Answer with a single number, the count of lines in the material below that contain the word "share".

Provided records section start

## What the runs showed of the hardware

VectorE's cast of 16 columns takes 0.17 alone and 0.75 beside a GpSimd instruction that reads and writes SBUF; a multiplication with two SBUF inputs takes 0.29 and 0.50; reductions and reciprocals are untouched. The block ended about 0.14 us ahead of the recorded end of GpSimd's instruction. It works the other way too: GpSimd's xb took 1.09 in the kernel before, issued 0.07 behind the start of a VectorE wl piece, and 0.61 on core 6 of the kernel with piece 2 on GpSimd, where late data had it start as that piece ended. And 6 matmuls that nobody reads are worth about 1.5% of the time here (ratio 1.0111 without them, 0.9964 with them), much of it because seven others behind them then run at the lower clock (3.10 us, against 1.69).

Provided records section end
Provided records section start

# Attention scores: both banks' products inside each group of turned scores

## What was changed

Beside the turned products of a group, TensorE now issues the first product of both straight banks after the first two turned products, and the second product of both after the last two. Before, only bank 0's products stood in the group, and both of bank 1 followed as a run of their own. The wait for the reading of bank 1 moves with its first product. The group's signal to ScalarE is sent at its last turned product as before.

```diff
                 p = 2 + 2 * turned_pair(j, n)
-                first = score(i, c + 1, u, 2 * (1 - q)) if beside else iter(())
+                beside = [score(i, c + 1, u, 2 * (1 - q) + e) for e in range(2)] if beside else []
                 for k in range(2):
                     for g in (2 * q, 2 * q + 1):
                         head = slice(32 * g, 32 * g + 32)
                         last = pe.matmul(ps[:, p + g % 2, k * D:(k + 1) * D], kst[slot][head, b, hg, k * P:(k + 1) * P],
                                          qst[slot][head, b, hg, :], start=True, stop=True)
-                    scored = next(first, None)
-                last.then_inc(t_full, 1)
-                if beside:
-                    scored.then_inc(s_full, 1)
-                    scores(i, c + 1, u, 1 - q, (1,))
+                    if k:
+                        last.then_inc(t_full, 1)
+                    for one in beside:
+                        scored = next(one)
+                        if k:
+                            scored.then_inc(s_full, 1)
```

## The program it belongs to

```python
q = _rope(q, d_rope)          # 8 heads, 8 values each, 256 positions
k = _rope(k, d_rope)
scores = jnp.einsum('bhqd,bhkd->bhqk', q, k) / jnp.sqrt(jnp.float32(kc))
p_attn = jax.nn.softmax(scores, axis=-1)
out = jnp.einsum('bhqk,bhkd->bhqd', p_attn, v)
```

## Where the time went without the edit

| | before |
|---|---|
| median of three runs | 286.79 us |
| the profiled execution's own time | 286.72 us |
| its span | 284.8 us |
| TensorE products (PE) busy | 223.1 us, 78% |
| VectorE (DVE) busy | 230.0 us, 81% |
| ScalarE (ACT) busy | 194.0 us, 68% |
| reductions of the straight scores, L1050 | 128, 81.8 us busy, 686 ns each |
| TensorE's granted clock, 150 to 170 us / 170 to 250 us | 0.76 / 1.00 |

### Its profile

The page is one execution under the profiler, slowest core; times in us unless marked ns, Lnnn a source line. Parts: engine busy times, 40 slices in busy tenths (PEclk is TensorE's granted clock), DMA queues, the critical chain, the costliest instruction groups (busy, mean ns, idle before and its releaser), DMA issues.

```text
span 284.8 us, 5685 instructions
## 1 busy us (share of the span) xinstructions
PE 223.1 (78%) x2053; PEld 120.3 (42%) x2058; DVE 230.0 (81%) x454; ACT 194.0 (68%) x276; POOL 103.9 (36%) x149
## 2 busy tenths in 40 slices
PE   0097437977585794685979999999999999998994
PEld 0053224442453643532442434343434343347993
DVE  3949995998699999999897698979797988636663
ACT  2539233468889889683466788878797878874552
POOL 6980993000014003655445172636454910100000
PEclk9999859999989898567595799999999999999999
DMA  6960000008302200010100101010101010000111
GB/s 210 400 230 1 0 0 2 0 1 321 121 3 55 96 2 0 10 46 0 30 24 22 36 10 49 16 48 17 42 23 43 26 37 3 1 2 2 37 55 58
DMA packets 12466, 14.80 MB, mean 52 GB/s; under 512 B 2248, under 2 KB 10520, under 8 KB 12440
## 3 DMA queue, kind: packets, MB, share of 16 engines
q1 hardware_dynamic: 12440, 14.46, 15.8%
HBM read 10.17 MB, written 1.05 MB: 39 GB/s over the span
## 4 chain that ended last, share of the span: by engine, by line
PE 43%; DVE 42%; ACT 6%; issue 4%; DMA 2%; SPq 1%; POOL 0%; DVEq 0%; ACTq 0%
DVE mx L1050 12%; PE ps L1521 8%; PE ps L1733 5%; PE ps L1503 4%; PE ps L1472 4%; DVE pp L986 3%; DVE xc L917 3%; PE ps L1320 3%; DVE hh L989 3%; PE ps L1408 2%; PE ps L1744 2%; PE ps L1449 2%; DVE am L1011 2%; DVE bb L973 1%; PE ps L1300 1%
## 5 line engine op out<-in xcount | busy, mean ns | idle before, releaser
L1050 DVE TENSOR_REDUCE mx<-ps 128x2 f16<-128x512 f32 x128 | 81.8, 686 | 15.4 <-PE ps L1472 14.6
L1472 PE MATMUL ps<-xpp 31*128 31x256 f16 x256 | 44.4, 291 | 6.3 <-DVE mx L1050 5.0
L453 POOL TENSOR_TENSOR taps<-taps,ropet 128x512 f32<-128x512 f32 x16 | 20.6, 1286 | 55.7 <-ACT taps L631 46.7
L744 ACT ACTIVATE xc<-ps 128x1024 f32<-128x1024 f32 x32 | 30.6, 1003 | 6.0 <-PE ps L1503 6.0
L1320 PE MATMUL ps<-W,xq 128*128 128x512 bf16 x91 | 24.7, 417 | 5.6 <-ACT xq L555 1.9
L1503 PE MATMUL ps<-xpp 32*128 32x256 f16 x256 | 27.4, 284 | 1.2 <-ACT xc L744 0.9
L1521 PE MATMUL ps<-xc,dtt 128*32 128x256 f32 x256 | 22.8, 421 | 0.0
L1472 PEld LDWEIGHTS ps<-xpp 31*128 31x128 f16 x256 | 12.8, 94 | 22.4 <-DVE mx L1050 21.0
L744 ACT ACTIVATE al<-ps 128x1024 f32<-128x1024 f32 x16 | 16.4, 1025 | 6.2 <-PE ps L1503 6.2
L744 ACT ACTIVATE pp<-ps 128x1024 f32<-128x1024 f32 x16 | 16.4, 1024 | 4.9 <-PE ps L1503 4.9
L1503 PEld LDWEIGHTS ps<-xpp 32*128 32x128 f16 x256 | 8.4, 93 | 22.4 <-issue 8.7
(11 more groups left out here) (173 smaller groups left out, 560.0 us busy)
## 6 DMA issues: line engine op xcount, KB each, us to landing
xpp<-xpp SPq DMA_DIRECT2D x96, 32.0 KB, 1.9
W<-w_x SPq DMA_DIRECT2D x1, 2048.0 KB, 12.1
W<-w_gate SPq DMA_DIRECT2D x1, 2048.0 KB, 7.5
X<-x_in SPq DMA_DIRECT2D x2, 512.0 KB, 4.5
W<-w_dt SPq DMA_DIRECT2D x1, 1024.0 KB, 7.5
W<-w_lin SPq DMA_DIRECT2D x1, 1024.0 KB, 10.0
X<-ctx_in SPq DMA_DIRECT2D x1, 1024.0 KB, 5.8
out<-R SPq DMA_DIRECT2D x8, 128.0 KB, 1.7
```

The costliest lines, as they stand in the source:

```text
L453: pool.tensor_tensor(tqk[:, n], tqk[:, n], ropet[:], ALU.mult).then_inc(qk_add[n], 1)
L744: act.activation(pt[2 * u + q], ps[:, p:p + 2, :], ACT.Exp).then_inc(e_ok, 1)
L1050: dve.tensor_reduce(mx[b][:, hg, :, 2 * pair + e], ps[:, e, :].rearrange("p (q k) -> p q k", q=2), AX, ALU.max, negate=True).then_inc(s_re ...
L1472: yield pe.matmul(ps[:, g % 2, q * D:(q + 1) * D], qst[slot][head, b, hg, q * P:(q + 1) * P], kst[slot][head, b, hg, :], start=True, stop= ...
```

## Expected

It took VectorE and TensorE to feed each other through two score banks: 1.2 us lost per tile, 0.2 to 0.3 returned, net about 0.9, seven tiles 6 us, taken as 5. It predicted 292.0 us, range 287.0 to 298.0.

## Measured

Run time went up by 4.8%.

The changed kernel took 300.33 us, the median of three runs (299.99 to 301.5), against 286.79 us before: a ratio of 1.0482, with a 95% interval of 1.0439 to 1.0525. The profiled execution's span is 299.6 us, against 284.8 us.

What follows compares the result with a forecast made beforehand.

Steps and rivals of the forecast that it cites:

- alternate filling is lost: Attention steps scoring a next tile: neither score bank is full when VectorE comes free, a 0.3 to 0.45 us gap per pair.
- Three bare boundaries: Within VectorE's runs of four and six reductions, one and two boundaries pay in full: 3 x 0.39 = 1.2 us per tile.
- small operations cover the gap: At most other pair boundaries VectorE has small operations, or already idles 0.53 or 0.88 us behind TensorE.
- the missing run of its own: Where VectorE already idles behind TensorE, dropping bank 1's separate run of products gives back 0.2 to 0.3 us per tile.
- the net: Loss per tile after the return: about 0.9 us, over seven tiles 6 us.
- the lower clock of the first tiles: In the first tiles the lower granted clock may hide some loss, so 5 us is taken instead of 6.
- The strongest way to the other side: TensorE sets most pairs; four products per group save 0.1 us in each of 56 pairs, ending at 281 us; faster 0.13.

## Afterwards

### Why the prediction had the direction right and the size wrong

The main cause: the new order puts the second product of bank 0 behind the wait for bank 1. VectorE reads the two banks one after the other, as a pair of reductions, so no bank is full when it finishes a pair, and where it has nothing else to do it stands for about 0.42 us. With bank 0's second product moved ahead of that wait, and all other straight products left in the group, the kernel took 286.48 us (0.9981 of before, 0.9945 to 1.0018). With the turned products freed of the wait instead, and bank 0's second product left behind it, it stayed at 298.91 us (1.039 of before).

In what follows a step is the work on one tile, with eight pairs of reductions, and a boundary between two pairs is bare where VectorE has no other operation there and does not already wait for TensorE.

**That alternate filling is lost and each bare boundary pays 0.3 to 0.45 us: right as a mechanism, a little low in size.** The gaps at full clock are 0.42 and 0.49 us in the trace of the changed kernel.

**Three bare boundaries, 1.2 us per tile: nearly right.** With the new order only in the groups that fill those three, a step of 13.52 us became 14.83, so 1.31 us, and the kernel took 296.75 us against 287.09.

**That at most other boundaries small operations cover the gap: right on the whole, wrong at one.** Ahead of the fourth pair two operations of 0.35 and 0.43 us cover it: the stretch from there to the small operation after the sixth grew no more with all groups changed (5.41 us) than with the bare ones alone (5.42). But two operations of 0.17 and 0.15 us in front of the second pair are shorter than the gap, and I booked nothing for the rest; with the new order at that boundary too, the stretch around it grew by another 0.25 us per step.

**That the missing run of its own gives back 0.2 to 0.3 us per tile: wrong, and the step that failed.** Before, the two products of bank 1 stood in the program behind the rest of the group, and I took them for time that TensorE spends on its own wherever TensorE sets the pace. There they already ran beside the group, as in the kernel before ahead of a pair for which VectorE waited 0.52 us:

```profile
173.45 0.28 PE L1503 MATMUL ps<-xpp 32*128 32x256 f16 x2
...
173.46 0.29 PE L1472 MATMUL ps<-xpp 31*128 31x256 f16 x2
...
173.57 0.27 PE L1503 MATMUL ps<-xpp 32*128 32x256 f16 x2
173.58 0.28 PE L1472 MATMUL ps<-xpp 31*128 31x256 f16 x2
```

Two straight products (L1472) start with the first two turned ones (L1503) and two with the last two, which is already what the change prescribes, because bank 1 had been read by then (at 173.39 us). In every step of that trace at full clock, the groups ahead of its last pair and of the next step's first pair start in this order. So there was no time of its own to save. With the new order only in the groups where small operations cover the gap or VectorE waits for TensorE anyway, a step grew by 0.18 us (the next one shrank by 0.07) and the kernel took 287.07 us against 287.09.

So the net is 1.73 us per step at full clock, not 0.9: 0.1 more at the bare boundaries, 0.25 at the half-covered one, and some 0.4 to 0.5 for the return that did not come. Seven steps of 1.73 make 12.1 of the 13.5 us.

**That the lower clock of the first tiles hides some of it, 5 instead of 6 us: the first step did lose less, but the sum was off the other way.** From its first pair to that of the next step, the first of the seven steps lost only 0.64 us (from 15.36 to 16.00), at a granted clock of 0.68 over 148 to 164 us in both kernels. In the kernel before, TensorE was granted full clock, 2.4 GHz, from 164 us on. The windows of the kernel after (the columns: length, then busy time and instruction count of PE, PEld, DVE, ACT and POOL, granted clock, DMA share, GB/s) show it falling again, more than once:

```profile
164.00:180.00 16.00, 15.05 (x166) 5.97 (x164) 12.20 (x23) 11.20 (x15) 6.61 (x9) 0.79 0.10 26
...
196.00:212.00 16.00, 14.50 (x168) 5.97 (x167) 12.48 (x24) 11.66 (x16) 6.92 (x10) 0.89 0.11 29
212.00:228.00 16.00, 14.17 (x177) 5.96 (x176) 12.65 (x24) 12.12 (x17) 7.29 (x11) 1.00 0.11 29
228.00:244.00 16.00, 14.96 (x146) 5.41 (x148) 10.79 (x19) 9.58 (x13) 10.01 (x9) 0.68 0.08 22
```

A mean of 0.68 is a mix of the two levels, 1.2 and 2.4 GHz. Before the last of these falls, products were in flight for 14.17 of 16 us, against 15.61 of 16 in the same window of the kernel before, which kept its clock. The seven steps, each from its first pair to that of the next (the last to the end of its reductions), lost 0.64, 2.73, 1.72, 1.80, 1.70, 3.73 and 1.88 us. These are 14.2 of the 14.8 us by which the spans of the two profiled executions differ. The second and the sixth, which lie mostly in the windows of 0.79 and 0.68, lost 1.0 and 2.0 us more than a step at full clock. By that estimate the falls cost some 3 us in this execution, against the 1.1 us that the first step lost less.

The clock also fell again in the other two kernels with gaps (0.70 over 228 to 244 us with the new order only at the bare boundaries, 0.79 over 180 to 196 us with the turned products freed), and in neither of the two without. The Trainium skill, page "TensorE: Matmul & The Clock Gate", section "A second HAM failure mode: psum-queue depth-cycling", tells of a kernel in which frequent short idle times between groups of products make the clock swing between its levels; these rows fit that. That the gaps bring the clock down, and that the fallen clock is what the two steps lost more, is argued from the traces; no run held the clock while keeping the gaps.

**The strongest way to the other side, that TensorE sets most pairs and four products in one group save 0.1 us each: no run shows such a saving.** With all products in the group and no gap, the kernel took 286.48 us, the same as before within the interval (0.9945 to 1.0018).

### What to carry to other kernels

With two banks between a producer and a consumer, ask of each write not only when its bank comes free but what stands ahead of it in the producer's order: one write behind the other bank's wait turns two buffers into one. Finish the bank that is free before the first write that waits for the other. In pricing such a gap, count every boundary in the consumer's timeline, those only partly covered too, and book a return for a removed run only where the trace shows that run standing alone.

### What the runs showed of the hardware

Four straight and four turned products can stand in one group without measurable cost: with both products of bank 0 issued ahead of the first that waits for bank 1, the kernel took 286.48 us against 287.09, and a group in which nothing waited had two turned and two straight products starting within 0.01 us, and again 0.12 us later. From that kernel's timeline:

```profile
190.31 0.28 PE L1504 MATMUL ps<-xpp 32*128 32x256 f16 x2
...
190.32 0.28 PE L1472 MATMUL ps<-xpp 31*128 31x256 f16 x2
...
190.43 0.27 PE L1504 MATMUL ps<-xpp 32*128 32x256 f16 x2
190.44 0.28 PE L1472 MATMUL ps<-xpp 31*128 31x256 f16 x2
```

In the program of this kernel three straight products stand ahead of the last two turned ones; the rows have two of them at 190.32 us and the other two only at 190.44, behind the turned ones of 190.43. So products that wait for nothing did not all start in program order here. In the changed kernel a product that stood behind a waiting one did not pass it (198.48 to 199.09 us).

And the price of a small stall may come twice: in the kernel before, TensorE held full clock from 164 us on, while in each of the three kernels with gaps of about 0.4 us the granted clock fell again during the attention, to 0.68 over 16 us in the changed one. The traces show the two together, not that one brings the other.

Provided records section end

Written response -
4